= Denis Tuohy =

Irish broadcaster

Denis Tuohy (born 2 April 1937) is a Northern Irish television broadcaster, newsreader, journalist and actor.

Tuohy was born on 2 April 1937 in Belfast. He attended Queen's University Belfast, where he learned to debate and acquired an interest in acting. In 1960, he appeared in Over the Bridge, a play written by Sam Thompson and directed by Jimmy Ellis. Later that year, Tuohy became the first Catholic broadcaster for BBC Northern Ireland.

Tuohy moved to London in 1964 to work for the new BBC2. At the channel's launch that April, he was scheduled to be the first face on air. However, there was a power failure on the opening night and newsreader Gerald Priestland was briefly seen before the transmission was aborted and the official launch postponed until the day after. The opening broadcast began with a shot of a burning candle and Tuohy then blowing it out.
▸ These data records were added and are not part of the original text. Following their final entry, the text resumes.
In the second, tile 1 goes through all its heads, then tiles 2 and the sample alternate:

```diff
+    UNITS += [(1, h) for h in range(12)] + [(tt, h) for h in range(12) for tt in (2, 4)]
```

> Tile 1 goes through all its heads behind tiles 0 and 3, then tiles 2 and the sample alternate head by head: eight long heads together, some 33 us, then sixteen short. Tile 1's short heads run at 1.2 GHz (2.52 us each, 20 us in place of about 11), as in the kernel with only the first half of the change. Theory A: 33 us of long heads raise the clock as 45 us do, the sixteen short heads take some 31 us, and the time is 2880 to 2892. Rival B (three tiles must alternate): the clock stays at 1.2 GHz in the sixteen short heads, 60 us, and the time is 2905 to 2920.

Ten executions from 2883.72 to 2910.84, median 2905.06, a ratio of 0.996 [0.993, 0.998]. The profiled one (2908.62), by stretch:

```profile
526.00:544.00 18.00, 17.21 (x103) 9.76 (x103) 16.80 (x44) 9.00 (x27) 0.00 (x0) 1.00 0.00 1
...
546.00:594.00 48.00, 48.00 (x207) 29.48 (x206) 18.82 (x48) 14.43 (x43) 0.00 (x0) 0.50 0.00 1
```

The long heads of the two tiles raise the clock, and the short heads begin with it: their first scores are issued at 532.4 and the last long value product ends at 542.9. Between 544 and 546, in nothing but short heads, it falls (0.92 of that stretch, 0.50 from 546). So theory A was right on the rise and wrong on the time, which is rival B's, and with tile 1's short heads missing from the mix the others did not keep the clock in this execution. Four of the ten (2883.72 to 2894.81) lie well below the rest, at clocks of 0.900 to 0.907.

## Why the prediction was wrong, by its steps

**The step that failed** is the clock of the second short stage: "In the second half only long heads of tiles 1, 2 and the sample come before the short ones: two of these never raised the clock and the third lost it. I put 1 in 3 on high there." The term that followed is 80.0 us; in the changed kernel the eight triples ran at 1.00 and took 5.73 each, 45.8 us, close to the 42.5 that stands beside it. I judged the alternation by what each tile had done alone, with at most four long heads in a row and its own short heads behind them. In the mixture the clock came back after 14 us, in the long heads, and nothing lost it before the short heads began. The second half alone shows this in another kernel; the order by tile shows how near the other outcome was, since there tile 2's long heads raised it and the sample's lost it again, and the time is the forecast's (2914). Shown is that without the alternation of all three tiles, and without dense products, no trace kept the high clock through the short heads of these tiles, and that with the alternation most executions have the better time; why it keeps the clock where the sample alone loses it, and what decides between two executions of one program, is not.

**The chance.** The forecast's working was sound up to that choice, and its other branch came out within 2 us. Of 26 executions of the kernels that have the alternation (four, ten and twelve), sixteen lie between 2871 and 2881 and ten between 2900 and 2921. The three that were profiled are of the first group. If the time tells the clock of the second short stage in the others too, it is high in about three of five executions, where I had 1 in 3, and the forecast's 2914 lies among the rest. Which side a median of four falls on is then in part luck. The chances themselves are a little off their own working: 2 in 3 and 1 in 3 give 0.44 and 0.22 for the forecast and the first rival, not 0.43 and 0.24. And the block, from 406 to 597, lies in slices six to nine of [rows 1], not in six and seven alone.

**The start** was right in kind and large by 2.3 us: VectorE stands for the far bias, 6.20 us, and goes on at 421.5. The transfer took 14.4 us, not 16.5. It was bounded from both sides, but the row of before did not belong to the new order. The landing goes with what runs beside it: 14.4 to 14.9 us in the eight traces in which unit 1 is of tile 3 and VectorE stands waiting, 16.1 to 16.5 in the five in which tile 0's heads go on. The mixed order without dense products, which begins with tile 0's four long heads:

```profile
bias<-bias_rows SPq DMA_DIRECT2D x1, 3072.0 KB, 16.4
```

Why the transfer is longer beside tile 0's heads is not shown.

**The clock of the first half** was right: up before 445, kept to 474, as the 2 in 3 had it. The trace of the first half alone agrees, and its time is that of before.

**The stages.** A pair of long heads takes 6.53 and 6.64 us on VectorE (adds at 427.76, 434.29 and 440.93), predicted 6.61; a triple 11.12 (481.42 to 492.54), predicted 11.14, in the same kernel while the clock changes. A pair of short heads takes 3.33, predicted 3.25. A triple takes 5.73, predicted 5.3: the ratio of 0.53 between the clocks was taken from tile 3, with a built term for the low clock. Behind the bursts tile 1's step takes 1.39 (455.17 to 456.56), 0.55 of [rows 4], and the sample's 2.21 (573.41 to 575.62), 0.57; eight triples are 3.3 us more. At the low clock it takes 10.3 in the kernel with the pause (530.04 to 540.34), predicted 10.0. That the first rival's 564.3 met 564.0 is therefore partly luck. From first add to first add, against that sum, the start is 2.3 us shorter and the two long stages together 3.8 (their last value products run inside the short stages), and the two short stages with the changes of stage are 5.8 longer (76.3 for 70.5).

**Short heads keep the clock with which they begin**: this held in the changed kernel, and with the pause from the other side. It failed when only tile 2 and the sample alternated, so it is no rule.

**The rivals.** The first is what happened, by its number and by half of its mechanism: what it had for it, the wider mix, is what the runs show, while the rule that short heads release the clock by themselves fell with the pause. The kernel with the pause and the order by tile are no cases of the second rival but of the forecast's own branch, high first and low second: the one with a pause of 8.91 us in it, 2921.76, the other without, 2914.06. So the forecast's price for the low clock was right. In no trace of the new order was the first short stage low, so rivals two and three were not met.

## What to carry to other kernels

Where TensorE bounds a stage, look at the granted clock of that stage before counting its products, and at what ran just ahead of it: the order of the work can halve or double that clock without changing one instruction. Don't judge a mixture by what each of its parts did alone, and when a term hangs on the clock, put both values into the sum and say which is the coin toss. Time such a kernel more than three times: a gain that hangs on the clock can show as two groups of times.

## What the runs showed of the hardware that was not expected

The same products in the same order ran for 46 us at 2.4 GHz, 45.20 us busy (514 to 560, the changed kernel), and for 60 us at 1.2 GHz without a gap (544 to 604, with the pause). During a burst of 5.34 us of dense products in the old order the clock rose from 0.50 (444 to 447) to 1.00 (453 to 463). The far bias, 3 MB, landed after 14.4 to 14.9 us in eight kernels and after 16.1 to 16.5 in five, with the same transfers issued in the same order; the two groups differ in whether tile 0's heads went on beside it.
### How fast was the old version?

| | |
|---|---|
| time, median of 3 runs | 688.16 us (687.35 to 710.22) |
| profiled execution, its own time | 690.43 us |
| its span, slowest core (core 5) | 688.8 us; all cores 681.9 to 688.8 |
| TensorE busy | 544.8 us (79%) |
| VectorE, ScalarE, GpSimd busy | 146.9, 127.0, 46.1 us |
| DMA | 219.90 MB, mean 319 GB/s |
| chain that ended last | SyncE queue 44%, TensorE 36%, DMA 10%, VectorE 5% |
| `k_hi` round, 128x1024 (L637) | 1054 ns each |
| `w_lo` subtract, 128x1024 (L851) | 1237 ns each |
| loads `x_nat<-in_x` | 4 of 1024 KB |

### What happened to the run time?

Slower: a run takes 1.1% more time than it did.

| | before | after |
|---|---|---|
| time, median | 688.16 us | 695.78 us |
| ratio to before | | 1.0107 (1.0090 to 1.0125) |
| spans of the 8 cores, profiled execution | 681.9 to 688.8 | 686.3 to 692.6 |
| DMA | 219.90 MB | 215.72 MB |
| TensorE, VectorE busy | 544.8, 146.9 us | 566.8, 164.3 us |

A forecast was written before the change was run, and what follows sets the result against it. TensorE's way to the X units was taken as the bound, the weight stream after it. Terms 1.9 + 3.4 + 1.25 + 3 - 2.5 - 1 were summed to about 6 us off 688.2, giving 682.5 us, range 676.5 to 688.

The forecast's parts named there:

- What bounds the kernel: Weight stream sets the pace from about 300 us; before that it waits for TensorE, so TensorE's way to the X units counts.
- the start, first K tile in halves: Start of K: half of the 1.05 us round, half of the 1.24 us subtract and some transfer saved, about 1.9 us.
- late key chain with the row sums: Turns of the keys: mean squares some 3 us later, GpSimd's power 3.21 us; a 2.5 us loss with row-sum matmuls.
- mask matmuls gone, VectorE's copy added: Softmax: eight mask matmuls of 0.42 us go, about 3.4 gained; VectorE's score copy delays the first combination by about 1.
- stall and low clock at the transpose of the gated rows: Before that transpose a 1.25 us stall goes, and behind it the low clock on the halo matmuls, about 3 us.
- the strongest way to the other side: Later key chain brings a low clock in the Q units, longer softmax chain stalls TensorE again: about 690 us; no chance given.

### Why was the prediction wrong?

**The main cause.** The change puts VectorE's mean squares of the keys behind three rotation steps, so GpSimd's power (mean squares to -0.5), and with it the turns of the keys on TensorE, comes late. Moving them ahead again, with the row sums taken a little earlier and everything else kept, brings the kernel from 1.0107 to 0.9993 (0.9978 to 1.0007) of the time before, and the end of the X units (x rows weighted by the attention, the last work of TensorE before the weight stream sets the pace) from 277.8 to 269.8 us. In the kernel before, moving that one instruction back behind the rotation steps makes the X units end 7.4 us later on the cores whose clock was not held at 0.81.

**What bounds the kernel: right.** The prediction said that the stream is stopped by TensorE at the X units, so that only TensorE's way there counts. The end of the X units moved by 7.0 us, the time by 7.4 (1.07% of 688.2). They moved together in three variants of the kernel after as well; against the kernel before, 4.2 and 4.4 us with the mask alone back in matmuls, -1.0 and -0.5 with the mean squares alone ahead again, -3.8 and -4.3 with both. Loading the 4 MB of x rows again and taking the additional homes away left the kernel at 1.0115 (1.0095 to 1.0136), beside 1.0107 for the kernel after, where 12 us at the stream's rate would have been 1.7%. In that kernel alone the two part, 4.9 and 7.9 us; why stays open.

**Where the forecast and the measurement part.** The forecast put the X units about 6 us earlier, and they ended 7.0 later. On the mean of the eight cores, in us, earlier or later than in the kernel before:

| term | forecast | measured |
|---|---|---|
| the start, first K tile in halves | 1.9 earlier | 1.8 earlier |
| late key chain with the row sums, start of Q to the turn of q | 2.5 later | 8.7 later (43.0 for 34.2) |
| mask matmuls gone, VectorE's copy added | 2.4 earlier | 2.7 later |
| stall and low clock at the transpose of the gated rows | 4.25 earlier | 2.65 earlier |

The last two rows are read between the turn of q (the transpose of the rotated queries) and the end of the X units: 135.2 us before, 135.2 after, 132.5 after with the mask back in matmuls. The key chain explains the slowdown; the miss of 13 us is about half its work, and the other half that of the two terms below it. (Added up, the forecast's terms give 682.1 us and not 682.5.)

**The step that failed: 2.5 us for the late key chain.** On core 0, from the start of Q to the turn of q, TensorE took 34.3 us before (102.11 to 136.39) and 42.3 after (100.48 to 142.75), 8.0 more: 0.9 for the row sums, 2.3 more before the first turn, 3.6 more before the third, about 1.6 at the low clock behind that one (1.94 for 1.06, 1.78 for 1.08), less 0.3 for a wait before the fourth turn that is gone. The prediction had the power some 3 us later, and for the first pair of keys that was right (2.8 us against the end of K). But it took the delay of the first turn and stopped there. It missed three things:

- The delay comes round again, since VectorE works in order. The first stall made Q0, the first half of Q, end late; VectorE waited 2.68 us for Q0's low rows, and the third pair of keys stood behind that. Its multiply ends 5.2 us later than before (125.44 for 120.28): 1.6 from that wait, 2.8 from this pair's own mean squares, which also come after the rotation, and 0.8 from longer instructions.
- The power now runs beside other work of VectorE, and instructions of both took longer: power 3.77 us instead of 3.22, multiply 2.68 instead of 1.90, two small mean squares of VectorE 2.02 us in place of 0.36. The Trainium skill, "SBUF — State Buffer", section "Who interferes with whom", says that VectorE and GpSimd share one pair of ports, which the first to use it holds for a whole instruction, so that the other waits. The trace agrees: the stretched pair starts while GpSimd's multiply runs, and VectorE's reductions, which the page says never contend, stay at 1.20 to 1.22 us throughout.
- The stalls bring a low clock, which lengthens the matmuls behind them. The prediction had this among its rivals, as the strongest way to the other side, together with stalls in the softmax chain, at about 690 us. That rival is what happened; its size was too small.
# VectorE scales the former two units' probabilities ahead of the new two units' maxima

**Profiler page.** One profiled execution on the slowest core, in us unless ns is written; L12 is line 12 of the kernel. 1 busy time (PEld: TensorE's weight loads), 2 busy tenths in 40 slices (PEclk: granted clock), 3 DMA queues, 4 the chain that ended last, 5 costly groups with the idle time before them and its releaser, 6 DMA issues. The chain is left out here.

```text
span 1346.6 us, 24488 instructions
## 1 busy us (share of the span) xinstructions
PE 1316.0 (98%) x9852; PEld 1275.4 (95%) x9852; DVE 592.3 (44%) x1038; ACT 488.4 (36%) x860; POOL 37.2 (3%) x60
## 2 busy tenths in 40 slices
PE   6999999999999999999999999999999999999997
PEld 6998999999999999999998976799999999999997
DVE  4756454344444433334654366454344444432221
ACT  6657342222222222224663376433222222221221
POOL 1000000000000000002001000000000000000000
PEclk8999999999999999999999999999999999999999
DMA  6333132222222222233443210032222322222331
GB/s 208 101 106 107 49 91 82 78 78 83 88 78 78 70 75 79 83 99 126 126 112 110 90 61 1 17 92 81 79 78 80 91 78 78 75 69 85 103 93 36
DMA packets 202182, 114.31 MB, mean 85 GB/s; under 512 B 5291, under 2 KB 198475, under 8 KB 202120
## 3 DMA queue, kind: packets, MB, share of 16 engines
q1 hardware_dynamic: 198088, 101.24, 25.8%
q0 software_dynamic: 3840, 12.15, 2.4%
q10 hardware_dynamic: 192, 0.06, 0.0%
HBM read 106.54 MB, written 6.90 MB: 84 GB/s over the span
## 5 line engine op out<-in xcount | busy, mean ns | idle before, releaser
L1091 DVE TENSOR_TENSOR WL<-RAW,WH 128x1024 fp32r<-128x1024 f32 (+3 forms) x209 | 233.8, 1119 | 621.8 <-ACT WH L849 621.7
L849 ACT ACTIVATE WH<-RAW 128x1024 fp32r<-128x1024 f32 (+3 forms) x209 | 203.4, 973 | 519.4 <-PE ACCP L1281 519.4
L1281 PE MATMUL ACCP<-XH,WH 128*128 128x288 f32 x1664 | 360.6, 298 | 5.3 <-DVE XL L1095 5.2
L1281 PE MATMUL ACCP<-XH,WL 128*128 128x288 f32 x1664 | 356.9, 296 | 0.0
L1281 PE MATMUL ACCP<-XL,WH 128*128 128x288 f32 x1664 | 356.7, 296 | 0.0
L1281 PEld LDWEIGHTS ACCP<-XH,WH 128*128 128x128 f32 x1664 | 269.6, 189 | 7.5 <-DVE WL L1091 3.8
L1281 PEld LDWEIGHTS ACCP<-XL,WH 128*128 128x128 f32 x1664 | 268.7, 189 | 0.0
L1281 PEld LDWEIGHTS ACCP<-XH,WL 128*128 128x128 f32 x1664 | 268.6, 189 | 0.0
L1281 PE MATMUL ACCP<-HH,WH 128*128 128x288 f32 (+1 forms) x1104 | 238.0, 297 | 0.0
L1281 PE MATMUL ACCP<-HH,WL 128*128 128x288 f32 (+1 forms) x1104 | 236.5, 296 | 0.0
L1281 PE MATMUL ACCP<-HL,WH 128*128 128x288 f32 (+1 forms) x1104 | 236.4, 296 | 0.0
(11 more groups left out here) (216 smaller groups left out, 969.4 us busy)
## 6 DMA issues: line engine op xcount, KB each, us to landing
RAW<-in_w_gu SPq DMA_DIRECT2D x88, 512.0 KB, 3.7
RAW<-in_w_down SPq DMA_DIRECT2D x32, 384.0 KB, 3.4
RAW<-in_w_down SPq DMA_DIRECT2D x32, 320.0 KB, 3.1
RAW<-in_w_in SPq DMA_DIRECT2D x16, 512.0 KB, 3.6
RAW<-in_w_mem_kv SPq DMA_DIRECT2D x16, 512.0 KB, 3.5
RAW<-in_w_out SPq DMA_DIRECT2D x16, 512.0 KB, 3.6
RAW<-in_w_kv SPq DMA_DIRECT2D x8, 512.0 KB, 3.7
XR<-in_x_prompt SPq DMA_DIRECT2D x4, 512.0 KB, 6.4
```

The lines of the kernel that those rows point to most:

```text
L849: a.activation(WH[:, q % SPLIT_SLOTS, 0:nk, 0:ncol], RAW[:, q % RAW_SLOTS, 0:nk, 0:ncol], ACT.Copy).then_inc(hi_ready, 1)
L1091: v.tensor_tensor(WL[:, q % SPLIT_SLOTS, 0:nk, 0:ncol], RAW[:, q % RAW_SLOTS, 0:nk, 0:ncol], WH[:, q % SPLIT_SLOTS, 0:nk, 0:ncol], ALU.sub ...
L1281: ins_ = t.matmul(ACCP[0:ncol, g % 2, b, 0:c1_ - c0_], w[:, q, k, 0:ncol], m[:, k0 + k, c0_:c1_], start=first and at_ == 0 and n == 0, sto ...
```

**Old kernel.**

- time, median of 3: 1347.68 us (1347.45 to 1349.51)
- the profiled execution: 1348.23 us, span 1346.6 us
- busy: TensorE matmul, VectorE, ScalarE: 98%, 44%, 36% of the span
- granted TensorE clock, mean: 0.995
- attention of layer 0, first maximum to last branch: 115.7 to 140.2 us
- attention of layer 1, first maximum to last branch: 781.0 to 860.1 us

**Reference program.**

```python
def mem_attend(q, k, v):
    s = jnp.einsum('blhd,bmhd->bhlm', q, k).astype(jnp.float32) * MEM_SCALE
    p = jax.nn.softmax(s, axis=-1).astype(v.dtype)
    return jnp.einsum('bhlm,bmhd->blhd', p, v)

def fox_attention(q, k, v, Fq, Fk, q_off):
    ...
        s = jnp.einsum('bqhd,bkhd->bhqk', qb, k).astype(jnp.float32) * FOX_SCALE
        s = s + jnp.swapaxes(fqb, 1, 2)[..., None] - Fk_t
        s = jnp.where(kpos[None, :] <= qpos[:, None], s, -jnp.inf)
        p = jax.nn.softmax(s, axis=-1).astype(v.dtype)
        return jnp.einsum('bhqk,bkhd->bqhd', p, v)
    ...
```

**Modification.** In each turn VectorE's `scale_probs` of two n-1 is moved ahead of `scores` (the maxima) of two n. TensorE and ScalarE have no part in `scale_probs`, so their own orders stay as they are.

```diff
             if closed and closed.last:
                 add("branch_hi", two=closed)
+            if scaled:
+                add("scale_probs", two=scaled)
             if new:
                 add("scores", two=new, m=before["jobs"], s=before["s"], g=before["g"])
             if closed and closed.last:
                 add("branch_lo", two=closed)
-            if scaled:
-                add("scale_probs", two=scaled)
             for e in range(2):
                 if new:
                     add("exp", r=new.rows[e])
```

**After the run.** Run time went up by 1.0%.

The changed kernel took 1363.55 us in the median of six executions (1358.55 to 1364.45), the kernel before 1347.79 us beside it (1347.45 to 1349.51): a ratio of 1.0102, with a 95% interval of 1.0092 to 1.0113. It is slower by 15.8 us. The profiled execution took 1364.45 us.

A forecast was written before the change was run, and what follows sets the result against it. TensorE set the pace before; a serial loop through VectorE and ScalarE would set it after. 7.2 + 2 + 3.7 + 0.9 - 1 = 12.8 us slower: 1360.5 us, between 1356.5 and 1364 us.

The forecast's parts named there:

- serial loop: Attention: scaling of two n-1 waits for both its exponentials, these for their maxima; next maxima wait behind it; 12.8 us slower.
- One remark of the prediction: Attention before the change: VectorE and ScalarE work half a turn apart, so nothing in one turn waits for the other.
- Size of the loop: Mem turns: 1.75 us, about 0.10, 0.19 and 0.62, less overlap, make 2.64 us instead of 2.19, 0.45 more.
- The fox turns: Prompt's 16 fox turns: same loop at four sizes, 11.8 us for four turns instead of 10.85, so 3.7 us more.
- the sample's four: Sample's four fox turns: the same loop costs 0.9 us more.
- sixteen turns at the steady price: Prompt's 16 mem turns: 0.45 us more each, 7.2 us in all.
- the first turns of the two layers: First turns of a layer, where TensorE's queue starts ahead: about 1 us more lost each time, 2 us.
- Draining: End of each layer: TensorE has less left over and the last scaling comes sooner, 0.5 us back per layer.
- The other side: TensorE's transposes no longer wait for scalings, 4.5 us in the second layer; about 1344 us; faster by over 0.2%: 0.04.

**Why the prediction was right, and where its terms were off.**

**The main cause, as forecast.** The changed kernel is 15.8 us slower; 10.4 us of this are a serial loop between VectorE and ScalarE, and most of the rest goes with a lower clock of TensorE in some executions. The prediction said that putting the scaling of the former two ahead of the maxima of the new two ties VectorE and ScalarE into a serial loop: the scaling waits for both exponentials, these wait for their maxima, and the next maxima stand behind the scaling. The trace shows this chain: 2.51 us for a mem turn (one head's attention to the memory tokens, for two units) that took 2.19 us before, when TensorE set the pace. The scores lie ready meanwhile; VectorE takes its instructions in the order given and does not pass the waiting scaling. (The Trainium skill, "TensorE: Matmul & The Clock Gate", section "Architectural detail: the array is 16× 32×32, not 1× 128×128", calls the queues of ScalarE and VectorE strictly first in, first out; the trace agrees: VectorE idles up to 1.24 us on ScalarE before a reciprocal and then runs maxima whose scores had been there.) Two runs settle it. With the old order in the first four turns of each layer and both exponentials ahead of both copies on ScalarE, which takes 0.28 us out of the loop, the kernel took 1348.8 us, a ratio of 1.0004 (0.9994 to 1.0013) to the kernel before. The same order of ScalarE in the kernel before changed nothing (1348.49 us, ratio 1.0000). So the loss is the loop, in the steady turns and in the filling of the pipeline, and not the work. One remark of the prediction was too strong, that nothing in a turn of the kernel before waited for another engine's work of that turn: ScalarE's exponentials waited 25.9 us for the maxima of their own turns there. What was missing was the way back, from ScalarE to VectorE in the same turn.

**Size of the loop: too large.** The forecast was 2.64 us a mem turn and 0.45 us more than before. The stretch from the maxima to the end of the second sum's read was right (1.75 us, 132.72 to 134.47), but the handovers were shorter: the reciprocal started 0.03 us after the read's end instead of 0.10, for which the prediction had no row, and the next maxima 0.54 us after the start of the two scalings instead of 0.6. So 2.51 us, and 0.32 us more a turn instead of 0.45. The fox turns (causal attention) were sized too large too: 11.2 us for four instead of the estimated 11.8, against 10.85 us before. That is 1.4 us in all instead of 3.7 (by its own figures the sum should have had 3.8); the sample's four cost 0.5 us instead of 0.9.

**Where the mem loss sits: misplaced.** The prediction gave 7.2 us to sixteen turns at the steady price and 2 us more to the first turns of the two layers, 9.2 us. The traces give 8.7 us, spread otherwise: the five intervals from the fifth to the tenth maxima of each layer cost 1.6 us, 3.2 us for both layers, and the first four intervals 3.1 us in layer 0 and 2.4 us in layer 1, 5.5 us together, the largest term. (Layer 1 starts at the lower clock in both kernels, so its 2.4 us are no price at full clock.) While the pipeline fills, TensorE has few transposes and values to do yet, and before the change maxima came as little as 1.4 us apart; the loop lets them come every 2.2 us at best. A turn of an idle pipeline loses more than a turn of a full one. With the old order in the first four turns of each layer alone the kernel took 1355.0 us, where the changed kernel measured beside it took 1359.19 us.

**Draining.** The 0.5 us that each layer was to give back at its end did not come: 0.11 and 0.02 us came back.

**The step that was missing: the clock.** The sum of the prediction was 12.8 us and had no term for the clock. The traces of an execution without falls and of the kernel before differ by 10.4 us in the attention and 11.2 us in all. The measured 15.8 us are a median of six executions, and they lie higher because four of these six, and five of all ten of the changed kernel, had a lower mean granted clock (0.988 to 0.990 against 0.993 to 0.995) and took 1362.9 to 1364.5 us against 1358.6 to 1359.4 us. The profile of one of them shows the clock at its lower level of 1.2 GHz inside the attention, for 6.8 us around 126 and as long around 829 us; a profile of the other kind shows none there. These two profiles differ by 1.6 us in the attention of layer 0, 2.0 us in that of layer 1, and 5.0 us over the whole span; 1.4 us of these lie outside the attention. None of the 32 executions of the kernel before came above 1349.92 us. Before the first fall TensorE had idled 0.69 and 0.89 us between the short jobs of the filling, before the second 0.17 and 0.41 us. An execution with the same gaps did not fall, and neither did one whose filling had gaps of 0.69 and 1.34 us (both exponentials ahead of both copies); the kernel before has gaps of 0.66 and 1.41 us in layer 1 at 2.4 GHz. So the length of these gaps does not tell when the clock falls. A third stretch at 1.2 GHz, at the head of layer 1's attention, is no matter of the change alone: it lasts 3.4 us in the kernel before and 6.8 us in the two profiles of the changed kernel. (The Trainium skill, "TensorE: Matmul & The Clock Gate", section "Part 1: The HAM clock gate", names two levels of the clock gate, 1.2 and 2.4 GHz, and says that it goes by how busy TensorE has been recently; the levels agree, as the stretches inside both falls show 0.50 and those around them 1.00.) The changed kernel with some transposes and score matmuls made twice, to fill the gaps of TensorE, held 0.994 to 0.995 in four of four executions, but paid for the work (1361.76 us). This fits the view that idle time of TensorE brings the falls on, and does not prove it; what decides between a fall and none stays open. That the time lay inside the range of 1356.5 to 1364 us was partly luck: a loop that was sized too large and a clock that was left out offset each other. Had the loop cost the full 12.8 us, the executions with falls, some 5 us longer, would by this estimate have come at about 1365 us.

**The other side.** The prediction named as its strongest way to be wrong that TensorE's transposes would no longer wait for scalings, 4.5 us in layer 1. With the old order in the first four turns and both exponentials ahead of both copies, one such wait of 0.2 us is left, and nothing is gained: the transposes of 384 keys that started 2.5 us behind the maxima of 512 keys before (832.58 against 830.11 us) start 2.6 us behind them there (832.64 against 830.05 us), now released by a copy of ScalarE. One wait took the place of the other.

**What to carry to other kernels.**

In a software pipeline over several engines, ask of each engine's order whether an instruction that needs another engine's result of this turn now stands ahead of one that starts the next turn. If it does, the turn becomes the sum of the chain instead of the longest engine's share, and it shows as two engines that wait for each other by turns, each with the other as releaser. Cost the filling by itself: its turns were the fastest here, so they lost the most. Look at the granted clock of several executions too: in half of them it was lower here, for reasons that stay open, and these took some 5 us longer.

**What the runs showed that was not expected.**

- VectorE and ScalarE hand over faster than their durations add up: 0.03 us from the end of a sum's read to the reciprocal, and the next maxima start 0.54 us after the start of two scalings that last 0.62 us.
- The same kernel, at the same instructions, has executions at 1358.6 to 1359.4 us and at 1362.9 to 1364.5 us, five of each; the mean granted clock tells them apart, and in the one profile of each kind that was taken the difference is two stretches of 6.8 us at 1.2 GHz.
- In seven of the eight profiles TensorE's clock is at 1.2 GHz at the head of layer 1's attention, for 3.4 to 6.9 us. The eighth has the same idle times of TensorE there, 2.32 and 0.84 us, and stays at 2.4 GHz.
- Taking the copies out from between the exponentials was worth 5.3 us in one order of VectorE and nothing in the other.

Tuohy participated in several of the BBC's current affairs programmes of the 1970s, including Tonight and
the long-running Panorama. After moving to Thames Television, he was a reporter and presenter for This Week (and TV Eye, 1978–1986). He interviewed Margaret Thatcher in the lead-up to the 1979 general election. Communication specialist Geoffrey Beattie analysed the interview extensively in a work on patterns of interruption in conversation. During the 1990s, Tuohy was a newscaster for ITN, usually anchoring overnight bulletins and the ITV Morning News, and also worked on several documentaries.

On returning to live in Ireland in 2001, Tuohy took up acting again, playing roles in RTE's Fair City, The Clinic and Fallout and BBC NI's Betrayal of Trust. He also wrote a memoir, Wide-Eyed in Medialand: A Broadcaster's Journey. As a broadcaster, he has written and presented over twenty documentaries for UTV, particularly The Troubles I've Seen. He has made many contributions to BBC Radio Ulster's Thought for the Day. A collection of these, Streets and Secret Places, was published in 2021.